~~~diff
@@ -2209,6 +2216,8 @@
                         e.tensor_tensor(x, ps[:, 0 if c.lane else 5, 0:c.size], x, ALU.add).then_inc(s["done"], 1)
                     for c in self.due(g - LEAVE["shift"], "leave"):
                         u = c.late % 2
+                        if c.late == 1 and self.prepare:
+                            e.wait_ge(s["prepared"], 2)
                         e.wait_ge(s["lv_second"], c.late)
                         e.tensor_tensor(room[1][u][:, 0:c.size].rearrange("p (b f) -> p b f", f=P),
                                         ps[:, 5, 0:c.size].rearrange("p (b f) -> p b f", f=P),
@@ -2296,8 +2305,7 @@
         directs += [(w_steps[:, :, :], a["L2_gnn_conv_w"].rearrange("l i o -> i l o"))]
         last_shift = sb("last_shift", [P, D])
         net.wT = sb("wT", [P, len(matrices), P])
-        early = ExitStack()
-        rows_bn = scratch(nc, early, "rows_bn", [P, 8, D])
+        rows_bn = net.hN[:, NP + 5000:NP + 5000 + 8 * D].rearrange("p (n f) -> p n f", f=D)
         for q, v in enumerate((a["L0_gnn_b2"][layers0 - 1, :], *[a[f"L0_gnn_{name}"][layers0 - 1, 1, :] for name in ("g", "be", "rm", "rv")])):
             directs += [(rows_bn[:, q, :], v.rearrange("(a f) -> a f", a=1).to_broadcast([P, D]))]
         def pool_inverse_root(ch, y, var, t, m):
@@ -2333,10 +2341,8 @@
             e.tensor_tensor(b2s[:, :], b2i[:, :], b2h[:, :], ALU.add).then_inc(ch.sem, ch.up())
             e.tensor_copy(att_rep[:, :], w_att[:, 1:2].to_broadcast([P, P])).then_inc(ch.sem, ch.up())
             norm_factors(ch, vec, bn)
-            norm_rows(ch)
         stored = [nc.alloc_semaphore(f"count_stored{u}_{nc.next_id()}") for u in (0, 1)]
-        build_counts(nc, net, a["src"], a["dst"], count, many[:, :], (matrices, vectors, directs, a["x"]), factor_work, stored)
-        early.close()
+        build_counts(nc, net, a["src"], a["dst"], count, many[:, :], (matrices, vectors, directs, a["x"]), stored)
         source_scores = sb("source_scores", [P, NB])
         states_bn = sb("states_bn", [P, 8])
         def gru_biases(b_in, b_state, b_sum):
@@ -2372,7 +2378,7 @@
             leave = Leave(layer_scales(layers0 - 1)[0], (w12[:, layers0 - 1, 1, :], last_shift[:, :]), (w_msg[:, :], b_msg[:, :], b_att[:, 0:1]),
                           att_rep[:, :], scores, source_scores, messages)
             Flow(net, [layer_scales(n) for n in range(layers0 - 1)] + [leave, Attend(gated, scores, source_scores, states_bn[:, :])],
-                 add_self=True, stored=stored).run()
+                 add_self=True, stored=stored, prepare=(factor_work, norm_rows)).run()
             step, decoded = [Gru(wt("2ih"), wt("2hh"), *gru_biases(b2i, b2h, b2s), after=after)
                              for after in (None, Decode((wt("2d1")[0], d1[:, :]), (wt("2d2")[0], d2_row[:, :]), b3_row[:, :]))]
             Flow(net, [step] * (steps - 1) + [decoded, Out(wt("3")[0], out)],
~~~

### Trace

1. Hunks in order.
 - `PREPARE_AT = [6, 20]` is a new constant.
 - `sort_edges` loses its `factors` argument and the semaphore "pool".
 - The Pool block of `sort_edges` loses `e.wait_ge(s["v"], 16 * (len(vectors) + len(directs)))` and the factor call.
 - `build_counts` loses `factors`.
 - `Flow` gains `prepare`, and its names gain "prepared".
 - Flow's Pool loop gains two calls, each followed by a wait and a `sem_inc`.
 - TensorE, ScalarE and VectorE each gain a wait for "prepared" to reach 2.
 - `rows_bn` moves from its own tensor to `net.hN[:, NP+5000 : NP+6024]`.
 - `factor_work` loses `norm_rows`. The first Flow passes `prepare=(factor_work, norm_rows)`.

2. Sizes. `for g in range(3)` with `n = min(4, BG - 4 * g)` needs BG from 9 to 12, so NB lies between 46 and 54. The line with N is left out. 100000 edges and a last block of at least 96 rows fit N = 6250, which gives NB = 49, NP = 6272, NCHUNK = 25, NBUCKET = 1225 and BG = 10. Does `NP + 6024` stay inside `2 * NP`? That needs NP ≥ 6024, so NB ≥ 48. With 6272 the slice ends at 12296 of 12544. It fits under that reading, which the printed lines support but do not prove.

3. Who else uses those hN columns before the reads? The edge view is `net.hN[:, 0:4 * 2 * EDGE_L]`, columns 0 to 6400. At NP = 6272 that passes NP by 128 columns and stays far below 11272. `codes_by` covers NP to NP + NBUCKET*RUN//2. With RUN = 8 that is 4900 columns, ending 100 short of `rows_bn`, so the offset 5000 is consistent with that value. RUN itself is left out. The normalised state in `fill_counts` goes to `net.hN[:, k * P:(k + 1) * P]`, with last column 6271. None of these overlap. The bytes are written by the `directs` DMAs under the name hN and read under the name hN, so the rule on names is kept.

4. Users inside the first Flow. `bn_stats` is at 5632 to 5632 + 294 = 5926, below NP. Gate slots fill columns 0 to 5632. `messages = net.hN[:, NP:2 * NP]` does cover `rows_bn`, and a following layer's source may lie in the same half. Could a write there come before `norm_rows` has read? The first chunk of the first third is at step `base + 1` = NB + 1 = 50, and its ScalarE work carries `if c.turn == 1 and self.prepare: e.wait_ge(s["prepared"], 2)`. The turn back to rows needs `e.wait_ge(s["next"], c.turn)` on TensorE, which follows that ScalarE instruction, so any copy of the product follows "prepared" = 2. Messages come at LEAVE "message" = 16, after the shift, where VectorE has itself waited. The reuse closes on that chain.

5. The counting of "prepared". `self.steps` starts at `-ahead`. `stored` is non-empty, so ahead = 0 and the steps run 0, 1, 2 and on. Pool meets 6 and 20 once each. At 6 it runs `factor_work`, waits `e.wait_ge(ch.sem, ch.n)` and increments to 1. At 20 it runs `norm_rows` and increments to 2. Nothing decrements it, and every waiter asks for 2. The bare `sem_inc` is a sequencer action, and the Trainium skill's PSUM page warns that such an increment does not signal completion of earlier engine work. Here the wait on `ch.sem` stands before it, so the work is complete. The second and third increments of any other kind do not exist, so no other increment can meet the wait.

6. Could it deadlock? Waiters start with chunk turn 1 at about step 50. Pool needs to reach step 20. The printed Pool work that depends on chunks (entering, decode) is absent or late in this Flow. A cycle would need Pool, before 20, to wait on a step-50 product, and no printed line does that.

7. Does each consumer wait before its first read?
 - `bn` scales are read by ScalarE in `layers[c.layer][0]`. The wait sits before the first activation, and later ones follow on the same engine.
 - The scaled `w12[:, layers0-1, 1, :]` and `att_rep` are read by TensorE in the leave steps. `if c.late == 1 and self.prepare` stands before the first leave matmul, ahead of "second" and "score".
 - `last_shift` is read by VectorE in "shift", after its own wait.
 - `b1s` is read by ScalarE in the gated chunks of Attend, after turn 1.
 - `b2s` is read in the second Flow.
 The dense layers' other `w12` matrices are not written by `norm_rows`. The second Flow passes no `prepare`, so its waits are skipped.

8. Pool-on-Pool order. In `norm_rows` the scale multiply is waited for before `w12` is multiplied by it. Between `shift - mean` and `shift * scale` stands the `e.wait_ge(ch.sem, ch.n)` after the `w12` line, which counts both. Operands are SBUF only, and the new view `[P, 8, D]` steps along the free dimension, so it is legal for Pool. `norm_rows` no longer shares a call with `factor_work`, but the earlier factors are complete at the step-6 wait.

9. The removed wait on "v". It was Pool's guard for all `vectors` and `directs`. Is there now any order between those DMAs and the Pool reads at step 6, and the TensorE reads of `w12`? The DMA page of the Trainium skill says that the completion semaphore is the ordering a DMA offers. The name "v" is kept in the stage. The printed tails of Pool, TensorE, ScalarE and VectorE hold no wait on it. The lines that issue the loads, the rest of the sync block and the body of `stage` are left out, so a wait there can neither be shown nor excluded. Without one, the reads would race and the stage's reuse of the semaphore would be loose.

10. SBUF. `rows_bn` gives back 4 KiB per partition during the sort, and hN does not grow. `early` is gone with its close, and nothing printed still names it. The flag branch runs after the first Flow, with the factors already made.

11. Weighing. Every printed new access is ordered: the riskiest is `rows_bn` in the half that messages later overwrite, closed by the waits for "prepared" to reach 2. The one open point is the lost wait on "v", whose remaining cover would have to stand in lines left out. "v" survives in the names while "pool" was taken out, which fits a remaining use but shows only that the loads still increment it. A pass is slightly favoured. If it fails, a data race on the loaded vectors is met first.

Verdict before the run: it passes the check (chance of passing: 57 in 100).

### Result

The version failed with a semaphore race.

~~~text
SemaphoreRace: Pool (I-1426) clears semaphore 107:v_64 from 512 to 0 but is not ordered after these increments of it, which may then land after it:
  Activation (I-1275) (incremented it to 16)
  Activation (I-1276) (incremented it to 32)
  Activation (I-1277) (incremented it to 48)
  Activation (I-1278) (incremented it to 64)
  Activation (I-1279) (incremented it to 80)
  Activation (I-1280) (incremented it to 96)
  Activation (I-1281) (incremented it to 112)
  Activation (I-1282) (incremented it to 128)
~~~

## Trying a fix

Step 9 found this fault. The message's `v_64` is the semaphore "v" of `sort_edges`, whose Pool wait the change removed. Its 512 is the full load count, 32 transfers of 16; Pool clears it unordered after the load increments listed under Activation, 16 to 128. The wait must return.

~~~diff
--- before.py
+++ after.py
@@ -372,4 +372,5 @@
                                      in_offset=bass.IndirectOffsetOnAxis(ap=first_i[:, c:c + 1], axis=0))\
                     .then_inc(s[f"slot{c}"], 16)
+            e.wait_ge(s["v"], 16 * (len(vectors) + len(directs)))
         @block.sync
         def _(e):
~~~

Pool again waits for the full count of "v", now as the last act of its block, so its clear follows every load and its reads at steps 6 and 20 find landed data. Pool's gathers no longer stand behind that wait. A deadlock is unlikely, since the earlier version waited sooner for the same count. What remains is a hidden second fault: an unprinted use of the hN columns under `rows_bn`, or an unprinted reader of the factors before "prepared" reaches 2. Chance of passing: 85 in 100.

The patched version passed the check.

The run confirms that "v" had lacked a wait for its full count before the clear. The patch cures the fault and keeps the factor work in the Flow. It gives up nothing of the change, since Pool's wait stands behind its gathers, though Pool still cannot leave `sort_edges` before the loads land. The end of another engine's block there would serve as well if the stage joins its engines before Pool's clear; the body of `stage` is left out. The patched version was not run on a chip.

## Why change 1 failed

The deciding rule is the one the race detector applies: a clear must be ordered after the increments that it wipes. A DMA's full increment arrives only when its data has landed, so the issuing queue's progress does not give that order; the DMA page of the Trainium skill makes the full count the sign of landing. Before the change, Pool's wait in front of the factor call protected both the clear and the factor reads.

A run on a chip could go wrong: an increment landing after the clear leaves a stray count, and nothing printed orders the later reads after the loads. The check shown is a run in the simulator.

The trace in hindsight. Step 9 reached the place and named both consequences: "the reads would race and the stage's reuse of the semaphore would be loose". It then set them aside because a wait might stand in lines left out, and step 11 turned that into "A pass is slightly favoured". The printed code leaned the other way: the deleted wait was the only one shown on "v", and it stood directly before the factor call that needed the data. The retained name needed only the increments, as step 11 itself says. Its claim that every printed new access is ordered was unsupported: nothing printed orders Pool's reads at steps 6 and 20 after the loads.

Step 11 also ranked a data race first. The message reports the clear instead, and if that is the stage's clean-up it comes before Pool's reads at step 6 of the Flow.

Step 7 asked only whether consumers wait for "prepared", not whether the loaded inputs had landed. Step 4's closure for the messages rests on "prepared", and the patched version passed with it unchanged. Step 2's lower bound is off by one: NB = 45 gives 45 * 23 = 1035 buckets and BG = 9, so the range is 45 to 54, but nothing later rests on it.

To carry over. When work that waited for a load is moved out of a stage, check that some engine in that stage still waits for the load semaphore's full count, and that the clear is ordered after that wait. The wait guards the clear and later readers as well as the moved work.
* * *
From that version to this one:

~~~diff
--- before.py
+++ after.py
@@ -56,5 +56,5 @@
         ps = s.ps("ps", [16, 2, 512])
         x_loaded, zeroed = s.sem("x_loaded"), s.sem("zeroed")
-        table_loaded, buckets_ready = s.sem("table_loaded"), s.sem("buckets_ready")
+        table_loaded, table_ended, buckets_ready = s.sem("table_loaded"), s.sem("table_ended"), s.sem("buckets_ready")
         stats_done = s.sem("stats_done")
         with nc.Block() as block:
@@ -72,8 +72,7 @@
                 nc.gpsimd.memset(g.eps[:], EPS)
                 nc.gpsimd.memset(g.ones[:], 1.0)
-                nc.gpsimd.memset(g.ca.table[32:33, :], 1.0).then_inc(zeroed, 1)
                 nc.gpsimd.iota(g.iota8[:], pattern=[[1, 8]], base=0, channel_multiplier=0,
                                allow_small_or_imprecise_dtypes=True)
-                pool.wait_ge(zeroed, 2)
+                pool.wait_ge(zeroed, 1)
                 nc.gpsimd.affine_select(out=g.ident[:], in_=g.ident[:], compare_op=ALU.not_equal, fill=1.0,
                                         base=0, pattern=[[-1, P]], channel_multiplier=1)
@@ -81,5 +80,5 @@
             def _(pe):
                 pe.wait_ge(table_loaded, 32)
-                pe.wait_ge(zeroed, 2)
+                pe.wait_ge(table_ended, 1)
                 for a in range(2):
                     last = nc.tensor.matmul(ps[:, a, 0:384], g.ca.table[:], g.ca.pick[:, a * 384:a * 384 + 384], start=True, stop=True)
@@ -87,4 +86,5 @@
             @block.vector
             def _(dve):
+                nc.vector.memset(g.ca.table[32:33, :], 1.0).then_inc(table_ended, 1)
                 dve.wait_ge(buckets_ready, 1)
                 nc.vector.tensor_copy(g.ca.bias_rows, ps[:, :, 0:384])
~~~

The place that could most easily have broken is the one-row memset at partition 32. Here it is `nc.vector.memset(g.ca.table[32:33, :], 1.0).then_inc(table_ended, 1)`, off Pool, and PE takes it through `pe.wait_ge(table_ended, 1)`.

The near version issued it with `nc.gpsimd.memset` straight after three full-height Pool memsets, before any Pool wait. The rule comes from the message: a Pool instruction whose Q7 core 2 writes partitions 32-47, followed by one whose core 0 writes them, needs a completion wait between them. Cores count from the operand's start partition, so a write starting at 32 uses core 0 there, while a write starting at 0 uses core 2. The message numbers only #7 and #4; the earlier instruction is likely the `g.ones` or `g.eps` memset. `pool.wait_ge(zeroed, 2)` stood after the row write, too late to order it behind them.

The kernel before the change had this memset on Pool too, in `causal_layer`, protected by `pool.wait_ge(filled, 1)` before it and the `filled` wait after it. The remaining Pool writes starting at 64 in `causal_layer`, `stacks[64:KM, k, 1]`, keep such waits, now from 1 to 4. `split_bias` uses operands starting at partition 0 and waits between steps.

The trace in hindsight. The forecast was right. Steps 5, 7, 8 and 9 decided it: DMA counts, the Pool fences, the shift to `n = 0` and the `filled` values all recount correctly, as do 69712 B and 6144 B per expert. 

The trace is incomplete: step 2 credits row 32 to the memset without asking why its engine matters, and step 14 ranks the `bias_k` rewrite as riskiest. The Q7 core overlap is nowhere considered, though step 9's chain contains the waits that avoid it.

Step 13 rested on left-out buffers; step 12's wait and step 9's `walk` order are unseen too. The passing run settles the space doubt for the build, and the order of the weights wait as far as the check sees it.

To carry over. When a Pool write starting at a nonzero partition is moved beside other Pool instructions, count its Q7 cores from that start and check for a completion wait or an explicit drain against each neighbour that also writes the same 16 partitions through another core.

**The task:**
Which lines run from the one holding "1. Hunks in order." through the one holding "3. Who else" in the records above? Repeat them exactly, both included, and nothing more.

**Solved problem:**
1. Hunks in order.
 - `PREPARE_AT = [6, 20]` is a new constant.
 - `sort_edges` loses its `factors` argument and the semaphore "pool".
 - The Pool block of `sort_edges` loses `e.wait_ge(s["v"], 16 * (len(vectors) + len(directs)))` and the factor call.
 - `build_counts` loses `factors`.
 - `Flow` gains `prepare`, and its names gain "prepared".
 - Flow's Pool loop gains two calls, each followed by a wait and a `sem_inc`.
 - TensorE, ScalarE and VectorE each gain a wait for "prepared" to reach 2.
 - `rows_bn` moves from its own tensor to `net.hN[:, NP+5000 : NP+6024]`.
 - `factor_work` loses `norm_rows`. The first Flow passes `prepare=(factor_work, norm_rows)`.

2. Sizes. `for g in range(3)` with `n = min(4, BG - 4 * g)` needs BG from 9 to 12, so NB lies between 46 and 54. The line with N is left out. 100000 edges and a last block of at least 96 rows fit N = 6250, which gives NB = 49, NP = 6272, NCHUNK = 25, NBUCKET = 1225 and BG = 10. Does `NP + 6024` stay inside `2 * NP`? That needs NP ≥ 6024, so NB ≥ 48. With 6272 the slice ends at 12296 of 12544. It fits under that reading, which the printed lines support but do not prove.

3. Who else uses those hN columns before the reads? The edge view is `net.hN[:, 0:4 * 2 * EDGE_L]`, columns 0 to 6400. At NP = 6272 that passes NP by 128 columns and stays far below 11272. `codes_by` covers NP to NP + NBUCKET*RUN//2. With RUN = 8 that is 4900 columns, ending 100 short of `rows_bn`, so the offset 5000 is consistent with that value. RUN itself is left out. The normalised state in `fill_counts` goes to `net.hN[:, k * P:(k + 1) * P]`, with last column 6271. None of these overlap. The bytes are written by the `directs` DMAs under the name hN and read under the name hN, so the rule on names is kept.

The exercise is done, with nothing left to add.